* [What you are asked to do]:
Which of the lines below hold "enumerate"? Please return each one.

Stored items:
┏━━

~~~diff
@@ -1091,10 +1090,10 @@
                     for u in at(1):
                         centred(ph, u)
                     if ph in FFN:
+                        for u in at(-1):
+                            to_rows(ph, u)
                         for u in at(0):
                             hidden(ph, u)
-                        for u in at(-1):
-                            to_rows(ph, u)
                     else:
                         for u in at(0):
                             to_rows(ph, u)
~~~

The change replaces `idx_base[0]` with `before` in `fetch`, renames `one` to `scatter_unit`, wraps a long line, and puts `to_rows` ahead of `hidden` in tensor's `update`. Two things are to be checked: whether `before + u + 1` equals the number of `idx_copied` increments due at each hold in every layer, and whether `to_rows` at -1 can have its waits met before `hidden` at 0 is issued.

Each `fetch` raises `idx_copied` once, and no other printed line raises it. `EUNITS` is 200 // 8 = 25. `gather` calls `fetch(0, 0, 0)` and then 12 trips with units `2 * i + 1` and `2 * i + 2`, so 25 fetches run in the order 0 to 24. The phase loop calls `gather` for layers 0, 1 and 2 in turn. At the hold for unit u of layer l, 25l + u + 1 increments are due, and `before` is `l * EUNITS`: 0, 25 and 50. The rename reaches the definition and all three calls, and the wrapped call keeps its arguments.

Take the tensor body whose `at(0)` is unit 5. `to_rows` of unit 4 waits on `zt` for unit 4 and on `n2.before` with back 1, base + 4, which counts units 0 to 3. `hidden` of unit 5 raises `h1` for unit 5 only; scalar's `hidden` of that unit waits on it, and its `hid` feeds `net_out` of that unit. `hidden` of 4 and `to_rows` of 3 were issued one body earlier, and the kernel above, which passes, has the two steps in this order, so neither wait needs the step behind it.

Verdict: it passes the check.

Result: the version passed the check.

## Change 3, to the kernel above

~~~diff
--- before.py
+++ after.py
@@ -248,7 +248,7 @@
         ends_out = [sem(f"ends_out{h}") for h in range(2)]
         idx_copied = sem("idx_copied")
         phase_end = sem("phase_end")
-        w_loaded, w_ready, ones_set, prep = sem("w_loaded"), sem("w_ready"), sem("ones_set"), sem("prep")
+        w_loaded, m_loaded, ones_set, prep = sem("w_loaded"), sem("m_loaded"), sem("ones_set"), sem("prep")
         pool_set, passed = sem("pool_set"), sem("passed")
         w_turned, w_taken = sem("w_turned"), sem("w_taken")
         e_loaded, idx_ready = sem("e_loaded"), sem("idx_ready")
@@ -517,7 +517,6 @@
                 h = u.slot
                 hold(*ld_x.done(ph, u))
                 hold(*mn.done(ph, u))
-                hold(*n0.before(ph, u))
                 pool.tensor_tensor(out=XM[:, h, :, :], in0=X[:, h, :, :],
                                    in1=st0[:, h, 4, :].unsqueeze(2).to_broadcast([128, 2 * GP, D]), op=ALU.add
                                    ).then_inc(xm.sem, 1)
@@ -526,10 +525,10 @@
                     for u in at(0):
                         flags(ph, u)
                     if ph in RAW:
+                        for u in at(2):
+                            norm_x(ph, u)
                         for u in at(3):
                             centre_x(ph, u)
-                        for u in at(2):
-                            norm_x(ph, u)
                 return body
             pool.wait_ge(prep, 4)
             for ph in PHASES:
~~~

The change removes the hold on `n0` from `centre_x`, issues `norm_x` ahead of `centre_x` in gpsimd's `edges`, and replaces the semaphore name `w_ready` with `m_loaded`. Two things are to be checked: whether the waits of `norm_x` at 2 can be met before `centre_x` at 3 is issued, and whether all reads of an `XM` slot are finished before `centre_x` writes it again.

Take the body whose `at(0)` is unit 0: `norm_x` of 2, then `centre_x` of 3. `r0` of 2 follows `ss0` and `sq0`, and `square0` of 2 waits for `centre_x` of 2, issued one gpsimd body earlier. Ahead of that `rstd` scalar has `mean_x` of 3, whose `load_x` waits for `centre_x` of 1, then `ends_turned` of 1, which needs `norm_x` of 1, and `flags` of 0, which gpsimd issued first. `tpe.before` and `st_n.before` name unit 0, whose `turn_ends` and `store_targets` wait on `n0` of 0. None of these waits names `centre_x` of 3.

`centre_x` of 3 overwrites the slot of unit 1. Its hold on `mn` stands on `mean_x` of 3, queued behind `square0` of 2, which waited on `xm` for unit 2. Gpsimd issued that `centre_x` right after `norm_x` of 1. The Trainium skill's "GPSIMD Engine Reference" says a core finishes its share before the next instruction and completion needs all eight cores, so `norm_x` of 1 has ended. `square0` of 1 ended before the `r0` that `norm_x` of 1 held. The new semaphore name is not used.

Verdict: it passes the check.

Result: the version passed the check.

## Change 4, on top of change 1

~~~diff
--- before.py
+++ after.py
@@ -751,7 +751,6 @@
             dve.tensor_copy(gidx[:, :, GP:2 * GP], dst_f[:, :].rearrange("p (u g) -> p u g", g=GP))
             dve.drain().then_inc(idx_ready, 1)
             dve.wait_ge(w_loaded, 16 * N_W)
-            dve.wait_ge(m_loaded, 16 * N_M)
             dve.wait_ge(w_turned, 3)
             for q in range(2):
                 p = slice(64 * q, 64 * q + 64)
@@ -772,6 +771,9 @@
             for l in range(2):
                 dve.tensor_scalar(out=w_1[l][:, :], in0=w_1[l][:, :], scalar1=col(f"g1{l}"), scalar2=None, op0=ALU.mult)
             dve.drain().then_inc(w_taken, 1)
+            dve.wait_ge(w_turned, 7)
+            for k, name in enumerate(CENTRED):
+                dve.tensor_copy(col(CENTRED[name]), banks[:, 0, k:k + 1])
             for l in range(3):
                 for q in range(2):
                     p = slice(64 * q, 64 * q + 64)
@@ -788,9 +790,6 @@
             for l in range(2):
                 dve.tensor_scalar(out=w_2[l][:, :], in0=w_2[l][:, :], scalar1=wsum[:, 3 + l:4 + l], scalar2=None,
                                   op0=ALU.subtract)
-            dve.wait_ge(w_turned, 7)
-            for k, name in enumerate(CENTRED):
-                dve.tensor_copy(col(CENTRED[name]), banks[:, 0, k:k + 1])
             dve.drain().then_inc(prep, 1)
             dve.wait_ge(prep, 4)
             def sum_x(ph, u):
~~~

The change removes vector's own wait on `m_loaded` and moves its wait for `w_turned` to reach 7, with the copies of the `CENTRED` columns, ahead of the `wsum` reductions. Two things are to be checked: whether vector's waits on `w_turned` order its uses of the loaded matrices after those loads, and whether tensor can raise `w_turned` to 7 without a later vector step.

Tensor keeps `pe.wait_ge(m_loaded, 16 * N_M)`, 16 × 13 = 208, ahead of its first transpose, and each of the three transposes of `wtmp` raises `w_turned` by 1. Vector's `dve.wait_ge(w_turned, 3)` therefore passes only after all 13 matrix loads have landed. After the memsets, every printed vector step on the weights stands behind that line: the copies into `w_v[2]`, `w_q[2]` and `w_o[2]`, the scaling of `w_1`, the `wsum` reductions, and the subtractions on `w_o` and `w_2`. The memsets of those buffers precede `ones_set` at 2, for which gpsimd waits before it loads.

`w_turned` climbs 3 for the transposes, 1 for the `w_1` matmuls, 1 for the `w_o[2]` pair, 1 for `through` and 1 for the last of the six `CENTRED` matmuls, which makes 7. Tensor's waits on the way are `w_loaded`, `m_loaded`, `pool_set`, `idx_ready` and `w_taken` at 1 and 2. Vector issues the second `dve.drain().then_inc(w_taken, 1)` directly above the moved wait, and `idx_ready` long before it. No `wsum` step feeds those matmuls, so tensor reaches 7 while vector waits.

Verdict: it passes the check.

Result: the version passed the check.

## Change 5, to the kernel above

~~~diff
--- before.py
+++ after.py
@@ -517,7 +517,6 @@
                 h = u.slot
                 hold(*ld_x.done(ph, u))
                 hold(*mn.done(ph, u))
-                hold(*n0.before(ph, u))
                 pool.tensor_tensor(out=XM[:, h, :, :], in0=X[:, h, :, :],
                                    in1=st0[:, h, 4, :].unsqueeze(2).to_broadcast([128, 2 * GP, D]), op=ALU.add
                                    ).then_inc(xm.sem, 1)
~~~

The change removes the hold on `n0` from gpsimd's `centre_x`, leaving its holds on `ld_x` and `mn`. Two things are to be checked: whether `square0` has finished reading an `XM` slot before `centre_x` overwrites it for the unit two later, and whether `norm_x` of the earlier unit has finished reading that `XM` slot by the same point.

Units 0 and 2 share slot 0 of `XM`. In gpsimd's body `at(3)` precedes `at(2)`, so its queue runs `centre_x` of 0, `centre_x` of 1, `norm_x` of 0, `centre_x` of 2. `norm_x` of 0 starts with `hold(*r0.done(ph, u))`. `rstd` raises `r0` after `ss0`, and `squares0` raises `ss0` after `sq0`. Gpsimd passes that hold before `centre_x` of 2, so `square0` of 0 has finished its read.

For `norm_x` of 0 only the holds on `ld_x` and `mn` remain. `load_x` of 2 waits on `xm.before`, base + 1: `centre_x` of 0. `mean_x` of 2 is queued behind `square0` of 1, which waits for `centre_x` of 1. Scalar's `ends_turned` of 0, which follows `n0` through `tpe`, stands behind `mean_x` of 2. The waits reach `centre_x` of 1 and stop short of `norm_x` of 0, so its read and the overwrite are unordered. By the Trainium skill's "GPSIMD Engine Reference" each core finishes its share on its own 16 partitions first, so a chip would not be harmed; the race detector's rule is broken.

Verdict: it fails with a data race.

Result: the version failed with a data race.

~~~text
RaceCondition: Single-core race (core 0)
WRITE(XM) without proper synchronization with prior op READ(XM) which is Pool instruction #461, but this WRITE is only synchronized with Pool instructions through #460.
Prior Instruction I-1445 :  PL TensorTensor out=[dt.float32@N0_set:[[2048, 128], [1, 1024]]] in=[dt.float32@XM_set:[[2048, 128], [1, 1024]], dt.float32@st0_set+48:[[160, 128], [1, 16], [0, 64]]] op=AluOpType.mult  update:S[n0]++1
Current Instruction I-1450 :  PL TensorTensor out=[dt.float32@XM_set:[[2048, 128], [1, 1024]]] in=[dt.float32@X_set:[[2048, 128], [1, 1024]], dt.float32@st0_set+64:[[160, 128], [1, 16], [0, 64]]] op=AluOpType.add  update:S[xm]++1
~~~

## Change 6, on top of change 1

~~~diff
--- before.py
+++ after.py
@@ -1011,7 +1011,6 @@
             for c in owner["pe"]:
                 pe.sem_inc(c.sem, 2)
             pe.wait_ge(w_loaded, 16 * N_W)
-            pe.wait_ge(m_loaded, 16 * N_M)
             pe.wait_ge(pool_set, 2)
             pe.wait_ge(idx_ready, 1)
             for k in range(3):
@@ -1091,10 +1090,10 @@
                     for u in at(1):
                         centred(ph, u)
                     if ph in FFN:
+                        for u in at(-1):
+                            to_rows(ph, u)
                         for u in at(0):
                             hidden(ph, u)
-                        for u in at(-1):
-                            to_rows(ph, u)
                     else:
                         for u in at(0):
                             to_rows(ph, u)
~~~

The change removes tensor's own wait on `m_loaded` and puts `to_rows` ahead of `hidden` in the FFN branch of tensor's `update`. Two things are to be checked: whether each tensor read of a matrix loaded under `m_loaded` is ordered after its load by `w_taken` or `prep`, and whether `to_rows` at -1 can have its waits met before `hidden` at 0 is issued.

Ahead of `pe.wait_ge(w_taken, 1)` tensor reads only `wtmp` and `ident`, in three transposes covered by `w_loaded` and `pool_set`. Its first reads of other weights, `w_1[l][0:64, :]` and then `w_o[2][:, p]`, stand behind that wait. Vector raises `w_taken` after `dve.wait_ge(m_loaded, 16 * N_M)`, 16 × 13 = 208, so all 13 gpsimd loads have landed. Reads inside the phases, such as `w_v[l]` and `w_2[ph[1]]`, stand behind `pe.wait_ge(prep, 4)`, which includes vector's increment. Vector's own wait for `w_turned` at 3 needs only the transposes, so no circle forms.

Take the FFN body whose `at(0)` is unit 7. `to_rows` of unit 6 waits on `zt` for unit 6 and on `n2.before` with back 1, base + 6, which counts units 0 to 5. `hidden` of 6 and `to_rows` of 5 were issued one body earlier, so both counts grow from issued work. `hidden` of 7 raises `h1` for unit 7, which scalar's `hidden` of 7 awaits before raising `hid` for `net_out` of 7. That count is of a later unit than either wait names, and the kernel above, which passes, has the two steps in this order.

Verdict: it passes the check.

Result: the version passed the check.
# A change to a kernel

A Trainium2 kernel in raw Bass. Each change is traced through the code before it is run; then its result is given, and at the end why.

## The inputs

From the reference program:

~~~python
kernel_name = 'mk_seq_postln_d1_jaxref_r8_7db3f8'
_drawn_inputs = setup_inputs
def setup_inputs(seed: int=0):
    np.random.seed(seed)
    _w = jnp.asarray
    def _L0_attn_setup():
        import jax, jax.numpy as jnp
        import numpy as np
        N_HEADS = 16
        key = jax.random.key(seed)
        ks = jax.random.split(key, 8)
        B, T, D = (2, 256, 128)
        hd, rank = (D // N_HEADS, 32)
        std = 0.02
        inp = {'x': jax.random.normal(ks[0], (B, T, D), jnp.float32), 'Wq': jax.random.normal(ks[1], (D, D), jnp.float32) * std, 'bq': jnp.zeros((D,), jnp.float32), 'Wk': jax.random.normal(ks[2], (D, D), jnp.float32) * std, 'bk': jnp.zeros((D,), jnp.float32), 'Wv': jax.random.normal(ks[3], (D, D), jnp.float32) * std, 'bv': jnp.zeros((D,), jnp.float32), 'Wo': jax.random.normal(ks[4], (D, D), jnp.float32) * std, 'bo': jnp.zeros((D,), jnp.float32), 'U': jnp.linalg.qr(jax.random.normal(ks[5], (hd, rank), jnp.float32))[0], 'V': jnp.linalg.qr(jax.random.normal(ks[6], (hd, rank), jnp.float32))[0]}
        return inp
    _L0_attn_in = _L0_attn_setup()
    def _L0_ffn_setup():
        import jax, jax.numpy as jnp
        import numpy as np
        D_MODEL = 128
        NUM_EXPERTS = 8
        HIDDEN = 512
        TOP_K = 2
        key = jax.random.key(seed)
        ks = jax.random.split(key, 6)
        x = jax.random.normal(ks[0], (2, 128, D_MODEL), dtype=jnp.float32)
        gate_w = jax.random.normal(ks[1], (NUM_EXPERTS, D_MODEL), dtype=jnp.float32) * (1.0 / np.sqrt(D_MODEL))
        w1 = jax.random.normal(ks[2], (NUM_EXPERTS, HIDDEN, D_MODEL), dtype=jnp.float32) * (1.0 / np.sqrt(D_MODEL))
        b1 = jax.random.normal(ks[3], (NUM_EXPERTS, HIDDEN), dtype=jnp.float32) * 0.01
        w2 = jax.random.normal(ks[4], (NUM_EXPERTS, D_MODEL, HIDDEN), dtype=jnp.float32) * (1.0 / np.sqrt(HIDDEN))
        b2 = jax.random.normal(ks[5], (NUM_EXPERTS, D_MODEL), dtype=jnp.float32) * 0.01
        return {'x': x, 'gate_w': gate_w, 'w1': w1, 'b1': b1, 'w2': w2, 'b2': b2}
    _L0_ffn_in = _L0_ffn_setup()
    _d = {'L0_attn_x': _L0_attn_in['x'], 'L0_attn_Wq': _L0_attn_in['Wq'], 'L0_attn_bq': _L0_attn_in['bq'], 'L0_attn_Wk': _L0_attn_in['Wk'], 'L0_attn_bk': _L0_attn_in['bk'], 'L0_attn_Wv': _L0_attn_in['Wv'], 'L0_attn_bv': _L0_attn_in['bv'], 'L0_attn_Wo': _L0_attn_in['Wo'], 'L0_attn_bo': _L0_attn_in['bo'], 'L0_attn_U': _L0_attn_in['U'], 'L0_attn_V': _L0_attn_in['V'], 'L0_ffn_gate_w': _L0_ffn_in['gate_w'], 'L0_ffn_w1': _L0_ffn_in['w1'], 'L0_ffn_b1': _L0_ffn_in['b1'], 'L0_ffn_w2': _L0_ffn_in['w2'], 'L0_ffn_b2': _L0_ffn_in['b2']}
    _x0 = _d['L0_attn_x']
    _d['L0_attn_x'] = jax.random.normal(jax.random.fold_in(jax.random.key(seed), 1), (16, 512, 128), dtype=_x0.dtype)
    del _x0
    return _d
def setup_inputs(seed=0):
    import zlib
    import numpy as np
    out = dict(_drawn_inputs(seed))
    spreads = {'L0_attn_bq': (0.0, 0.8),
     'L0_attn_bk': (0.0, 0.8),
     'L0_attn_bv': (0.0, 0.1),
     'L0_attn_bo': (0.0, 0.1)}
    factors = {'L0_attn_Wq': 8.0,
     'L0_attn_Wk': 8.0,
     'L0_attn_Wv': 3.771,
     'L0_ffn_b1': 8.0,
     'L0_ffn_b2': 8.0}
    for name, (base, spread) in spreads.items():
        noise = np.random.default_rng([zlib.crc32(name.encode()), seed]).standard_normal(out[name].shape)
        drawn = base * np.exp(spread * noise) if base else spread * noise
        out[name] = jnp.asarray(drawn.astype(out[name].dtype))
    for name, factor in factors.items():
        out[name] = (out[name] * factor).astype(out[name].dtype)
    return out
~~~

┗━━

* [Response to this exercise]:
+            for k, name in enumerate(CENTRED):
-            for k, name in enumerate(CENTRED):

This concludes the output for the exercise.